With Industrial Internet of Things (IIoT) technology, sensors are attached to physical assets, which gather data, store it, and employ analytics and machine learning to derive business intelligence and take appropriate action. In a perfect world, this chain of events occurs seamlessly, with no hiccups between asset and business decision — and no security risk.
That’s in a perfect world.
The IIoT is bringing about huge disruption in the industrial sector. On one hand, this disruption can be a good thing, a sign of growth and evolution; however, there is a potential downside and even danger with all this change. The 2020 State of Operational Technology and Cybersecurity Report from Fortinet provides some unsettling numbers:
- High risk – Ninety percent of organizations have experienced at least one operational technology (OT) system intrusion in the past year — up 19 percent from 2019; 65 percent of organizations have experienced three or more intrusions — up 18 percent from 2019
- Noncompliance – Forty-four percent of organizations don’t track and report compliance with industry regulations or with security standards
This situation can be seen as an inevitable outcome as more sensors and devices means invariably an expanded attack surface. But an already difficult situation becomes more difficult when decision-makers attempt to put out each little fire that breaks out.

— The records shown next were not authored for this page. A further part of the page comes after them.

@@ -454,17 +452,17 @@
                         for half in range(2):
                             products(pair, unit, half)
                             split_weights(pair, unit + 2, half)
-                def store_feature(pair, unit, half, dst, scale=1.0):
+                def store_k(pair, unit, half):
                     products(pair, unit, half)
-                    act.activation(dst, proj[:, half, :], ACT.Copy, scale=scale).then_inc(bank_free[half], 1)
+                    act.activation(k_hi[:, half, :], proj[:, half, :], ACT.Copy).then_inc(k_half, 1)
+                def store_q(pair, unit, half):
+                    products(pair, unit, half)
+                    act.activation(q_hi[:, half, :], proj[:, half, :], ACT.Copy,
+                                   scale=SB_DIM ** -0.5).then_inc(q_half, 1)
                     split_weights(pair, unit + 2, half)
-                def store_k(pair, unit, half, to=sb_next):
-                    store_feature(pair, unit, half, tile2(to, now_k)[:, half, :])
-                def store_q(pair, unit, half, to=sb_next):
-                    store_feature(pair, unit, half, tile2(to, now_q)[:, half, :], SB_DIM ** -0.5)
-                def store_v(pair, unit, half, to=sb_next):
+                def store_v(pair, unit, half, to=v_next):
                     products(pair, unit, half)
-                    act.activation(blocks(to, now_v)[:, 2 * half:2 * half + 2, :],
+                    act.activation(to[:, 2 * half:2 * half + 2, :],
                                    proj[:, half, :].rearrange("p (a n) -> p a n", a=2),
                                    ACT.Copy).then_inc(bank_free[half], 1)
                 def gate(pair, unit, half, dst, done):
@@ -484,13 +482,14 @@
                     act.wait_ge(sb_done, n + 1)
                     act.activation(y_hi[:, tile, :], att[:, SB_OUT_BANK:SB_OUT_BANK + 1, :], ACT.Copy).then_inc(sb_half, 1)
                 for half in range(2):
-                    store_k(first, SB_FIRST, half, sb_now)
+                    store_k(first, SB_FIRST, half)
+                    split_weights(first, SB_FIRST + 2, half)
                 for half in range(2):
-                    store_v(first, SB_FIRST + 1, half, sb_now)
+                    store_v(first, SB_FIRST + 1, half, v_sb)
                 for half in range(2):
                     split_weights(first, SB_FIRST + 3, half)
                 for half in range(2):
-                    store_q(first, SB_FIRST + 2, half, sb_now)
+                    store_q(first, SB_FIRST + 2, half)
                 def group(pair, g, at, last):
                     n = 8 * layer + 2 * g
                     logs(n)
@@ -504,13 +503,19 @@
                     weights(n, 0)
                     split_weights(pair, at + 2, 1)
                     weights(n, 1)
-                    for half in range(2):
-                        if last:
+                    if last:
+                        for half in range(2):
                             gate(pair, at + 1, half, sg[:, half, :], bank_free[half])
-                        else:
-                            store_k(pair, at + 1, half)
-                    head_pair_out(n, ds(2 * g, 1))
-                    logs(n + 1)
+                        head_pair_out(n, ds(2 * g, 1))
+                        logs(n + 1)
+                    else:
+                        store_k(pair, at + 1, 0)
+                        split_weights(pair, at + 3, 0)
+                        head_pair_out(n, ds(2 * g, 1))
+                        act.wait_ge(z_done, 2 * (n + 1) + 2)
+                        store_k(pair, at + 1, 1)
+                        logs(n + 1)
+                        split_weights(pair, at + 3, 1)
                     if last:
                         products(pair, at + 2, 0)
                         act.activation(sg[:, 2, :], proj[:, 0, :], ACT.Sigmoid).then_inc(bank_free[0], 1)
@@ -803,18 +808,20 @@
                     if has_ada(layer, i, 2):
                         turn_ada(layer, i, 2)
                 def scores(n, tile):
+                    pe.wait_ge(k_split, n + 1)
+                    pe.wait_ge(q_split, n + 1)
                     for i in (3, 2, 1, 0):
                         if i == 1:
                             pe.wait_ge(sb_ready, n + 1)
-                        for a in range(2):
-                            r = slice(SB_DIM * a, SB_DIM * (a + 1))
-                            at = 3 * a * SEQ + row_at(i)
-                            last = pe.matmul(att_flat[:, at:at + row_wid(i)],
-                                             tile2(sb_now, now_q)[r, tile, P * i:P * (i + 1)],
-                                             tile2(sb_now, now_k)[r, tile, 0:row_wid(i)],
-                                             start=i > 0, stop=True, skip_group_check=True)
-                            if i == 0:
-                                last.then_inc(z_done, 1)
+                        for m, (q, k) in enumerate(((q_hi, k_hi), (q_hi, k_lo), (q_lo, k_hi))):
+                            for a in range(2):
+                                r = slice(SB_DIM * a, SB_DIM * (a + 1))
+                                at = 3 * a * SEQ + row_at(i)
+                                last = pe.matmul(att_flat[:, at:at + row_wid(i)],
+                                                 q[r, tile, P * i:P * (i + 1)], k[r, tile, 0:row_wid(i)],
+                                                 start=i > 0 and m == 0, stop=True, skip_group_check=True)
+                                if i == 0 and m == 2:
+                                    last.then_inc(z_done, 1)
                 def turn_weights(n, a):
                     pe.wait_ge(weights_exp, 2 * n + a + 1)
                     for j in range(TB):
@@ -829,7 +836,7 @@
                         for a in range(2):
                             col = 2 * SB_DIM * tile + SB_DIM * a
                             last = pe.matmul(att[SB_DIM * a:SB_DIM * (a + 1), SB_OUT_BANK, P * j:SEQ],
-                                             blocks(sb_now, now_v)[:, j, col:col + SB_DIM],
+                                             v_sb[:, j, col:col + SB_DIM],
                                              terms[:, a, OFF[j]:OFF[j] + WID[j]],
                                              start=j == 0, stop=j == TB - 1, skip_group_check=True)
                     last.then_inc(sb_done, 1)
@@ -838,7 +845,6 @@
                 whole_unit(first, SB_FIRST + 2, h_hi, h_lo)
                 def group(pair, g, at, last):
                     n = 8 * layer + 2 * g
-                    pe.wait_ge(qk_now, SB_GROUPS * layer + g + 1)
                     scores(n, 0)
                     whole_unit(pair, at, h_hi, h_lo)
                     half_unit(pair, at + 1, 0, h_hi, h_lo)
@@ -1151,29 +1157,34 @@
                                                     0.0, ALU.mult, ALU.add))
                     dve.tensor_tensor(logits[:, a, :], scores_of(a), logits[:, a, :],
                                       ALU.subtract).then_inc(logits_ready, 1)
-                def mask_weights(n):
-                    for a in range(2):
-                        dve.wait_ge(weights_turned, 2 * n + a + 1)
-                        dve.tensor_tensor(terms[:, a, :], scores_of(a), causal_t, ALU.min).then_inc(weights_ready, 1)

“With all these new connections, and inevitable points of weakness, the risk is definitely there,” said Interware Systems Managing Partner Ed Fung. “Unfortunately leaders may opt to cover each new exposure as soon as it appears. It’s a well-meaning approach but it results in higher infrastructure complexity. As visibility is a foundation stone of strong security — the ability to see everything — then this approach seems unhelpful, and in the long run dangerous.”
Seeing is security
Breaches can bring reduced productivity, theft of intellectual property, and brand trust and revenue. Many find that avoiding breaches — as many as possible — begins with an acknowledgement of the critical importance of system visibility, and the tie between impaired or even partial visibility and security risk.

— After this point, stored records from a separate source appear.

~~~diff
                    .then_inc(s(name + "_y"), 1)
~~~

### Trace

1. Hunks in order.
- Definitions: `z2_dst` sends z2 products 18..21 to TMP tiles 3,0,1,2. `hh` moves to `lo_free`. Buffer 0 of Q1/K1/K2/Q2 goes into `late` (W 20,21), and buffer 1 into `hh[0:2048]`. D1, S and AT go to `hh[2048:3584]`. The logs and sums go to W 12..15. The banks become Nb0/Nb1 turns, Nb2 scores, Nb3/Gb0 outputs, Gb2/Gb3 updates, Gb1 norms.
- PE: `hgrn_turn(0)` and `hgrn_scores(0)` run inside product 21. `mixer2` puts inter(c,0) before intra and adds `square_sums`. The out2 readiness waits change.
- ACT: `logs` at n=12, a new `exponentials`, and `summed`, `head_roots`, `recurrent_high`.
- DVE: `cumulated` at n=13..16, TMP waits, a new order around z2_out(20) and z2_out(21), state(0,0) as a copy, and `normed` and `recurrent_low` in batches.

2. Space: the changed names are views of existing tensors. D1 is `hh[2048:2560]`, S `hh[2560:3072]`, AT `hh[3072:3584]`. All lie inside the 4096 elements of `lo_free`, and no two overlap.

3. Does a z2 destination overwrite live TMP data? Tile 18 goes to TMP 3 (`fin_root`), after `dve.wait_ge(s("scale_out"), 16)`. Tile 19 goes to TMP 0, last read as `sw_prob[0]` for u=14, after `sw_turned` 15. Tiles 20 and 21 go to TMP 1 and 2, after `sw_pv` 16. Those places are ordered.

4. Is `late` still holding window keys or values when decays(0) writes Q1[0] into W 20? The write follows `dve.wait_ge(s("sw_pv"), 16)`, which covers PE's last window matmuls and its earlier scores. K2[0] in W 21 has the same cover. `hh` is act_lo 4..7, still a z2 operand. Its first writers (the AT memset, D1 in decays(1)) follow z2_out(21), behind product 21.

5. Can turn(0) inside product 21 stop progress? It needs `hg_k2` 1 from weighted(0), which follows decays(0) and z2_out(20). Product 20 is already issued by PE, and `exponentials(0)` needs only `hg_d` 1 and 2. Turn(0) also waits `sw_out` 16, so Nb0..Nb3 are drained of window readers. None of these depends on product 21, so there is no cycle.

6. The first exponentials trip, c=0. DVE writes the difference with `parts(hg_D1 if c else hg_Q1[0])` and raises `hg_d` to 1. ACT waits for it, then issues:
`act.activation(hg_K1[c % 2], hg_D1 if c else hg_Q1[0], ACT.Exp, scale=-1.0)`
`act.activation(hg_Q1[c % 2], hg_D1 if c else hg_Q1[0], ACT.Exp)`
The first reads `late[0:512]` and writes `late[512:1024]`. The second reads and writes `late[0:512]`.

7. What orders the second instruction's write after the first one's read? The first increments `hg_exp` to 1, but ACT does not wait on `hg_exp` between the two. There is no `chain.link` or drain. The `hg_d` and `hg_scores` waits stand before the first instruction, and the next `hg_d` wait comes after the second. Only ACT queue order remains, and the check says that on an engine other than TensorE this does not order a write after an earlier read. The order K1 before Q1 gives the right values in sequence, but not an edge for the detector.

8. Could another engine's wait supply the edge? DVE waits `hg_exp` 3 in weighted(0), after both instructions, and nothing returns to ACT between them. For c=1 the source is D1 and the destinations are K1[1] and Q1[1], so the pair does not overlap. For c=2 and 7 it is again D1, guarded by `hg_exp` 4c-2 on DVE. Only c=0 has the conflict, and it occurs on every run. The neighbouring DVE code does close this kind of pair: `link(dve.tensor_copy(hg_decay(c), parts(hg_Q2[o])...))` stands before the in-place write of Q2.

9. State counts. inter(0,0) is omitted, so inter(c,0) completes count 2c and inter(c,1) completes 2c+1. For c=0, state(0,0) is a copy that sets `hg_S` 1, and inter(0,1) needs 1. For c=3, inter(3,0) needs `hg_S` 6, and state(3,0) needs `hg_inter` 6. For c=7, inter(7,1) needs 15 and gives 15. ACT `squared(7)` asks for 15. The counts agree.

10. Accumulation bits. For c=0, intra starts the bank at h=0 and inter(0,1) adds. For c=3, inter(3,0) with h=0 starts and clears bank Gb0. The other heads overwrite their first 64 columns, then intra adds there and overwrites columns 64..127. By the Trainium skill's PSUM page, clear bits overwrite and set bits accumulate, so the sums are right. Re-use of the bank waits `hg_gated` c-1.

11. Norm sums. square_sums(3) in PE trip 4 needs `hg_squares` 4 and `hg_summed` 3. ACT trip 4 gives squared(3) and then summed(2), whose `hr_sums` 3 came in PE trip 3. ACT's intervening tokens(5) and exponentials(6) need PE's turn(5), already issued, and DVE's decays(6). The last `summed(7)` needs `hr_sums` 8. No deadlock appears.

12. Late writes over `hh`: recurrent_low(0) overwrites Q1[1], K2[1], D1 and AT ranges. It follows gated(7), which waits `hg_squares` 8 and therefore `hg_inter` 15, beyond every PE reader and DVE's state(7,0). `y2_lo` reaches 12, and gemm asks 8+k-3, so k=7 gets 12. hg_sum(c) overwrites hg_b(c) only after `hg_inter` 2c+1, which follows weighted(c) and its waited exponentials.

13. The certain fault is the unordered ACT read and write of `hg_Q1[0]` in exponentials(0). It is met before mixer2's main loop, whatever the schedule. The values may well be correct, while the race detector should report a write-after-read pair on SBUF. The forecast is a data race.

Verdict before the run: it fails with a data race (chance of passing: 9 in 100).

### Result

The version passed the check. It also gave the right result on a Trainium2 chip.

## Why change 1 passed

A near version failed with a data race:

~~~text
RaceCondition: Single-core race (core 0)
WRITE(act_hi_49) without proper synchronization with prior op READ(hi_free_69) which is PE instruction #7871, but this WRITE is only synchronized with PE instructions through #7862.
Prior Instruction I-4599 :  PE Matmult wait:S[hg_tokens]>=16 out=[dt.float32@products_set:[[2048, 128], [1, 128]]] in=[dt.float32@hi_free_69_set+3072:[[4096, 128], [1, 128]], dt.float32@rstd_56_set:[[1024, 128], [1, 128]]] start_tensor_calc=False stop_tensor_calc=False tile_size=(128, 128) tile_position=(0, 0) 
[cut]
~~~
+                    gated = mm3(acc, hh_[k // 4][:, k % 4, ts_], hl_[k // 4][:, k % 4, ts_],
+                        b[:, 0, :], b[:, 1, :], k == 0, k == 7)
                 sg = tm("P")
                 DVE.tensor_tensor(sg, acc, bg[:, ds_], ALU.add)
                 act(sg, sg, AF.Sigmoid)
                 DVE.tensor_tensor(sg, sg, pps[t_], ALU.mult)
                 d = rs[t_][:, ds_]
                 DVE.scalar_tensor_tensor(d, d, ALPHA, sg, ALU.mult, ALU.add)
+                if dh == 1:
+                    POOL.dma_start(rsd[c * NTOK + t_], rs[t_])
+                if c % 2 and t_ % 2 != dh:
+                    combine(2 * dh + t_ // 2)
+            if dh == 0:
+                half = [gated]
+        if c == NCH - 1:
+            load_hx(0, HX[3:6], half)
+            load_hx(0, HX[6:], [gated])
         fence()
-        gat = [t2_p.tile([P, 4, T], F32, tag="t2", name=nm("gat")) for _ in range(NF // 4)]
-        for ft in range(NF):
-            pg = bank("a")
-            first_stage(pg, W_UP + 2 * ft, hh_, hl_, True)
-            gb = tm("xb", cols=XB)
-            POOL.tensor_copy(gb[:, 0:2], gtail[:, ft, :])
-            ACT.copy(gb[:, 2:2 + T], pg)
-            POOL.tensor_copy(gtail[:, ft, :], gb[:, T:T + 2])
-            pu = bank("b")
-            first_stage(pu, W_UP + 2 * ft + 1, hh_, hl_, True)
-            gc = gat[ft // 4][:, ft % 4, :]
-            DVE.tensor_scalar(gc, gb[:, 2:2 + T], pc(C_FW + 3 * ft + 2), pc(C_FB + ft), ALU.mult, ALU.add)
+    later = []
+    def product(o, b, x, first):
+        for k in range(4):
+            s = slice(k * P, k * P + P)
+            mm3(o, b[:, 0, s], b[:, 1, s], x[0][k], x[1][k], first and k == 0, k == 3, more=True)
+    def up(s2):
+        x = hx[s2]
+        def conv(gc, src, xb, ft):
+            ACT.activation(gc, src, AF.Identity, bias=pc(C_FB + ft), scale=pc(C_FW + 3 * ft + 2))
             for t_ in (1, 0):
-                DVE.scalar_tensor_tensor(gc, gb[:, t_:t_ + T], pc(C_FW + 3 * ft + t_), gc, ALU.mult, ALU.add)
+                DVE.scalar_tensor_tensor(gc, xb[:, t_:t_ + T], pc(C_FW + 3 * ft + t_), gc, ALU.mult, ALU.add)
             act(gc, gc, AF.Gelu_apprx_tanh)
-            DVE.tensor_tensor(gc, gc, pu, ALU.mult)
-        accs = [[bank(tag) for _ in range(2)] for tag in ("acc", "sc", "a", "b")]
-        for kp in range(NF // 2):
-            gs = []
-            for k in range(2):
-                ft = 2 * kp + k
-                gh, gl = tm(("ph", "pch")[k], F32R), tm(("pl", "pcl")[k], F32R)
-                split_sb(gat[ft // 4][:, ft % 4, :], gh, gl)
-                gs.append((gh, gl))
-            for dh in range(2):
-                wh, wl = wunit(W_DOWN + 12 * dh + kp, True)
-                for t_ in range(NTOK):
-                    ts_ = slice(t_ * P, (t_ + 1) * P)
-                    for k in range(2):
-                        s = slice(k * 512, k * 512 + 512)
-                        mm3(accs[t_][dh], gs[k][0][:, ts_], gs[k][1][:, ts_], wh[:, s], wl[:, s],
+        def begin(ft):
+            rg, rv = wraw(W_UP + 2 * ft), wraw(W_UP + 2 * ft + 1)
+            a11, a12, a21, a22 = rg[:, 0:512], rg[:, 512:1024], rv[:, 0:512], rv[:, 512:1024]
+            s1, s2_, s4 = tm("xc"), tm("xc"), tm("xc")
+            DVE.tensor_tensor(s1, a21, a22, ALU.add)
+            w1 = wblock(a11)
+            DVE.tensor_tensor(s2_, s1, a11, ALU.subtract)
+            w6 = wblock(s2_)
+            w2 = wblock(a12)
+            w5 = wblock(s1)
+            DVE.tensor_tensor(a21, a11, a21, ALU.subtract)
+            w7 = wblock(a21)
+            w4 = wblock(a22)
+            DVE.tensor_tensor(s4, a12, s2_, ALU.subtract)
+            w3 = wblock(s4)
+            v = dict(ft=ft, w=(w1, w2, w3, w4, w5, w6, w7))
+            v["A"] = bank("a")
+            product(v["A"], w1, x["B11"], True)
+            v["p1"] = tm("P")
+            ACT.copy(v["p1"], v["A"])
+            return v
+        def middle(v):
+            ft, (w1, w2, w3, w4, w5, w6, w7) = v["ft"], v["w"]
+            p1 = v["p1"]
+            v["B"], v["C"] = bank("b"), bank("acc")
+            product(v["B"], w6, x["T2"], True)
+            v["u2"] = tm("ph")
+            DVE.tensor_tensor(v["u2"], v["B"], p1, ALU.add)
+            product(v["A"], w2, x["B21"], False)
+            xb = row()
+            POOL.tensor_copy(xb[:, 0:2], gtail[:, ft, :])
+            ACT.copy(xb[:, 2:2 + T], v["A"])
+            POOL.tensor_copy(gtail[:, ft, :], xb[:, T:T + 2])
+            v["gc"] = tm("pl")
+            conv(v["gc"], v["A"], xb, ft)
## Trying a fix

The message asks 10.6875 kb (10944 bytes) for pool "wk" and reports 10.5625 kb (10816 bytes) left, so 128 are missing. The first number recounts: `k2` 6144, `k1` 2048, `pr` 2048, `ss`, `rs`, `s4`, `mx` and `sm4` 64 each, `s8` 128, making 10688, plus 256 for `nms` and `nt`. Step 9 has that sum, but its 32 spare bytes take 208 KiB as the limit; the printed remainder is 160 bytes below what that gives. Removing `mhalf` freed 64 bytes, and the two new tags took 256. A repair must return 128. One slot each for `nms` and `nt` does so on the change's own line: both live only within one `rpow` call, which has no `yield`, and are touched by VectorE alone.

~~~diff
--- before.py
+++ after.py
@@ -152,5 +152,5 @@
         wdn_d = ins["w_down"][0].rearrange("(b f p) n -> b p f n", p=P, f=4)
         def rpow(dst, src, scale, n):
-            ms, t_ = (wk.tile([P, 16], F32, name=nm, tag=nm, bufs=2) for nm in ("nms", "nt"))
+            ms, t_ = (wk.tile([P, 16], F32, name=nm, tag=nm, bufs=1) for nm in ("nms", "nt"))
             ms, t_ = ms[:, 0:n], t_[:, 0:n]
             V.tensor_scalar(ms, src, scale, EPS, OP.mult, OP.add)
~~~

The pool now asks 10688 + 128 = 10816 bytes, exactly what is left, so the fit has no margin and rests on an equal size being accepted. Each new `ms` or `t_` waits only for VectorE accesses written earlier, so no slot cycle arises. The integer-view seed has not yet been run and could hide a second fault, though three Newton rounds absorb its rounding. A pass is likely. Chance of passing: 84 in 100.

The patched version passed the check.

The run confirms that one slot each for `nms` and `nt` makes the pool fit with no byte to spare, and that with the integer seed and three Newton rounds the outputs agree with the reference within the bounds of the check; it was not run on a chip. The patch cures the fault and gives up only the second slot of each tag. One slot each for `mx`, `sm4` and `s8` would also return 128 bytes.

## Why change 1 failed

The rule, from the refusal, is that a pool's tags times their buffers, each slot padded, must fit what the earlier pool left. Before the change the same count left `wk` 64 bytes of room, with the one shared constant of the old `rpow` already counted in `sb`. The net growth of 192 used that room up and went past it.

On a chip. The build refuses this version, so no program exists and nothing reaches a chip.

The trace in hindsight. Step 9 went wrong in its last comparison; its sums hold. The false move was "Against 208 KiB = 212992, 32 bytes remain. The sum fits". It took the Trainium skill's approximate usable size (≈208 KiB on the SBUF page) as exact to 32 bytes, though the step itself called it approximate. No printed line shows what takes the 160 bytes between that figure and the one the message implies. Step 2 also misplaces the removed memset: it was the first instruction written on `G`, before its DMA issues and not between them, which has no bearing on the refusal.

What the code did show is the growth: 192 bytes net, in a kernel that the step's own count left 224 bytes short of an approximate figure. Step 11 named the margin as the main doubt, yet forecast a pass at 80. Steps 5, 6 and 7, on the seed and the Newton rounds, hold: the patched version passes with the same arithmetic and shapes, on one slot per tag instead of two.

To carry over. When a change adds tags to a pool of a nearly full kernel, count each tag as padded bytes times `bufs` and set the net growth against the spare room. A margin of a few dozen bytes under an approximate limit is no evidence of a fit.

“The importance of ‘system sight’ really cannot be overstated,” said Fung. “Industrials are being hit with malware attacks left and right, and that’s terrible, but the root of the problem is that so many of these organizations don’t have true centralized visibility on the security of their environments. That’s like going into battle partially blind.”
Complexity is the true enemy of IIoT-era industrials. The average company employs 75 individual security solutions, many of which might address only one or two vulnerabilities or compliance requirements. While this number might be lower in OT environments, the employment of multiple, and often many, point security solutions in OT is a real problem.
“A lot of OT professionals will admit to employing fragmented point security solutions,” said Fung. “And you have still others who will tell you they hold to no OT security architectural strategy at all. This is not just complexity — this is complexity plus a lack of conviction as to what needs to be done to tighten things up.”
With multiple disparate products in use, threat intelligence is not shared across the entire infrastructure. This means long response times to security events that increase the likelihood that operations will be compromised and disrupted.
Security without compromise
Industrial organizations want to reduce their risk. They want to ensure the operational integrity of their systems. In order to do that, they must do a deep dive on their existing security architecture. It can be dirty work, but the potential payback is enormous: improved compliance management, increased operational uptime, lighter workflow burdens, the remedying of access management issues, and clear system visibility and top-tier protection across the entire system.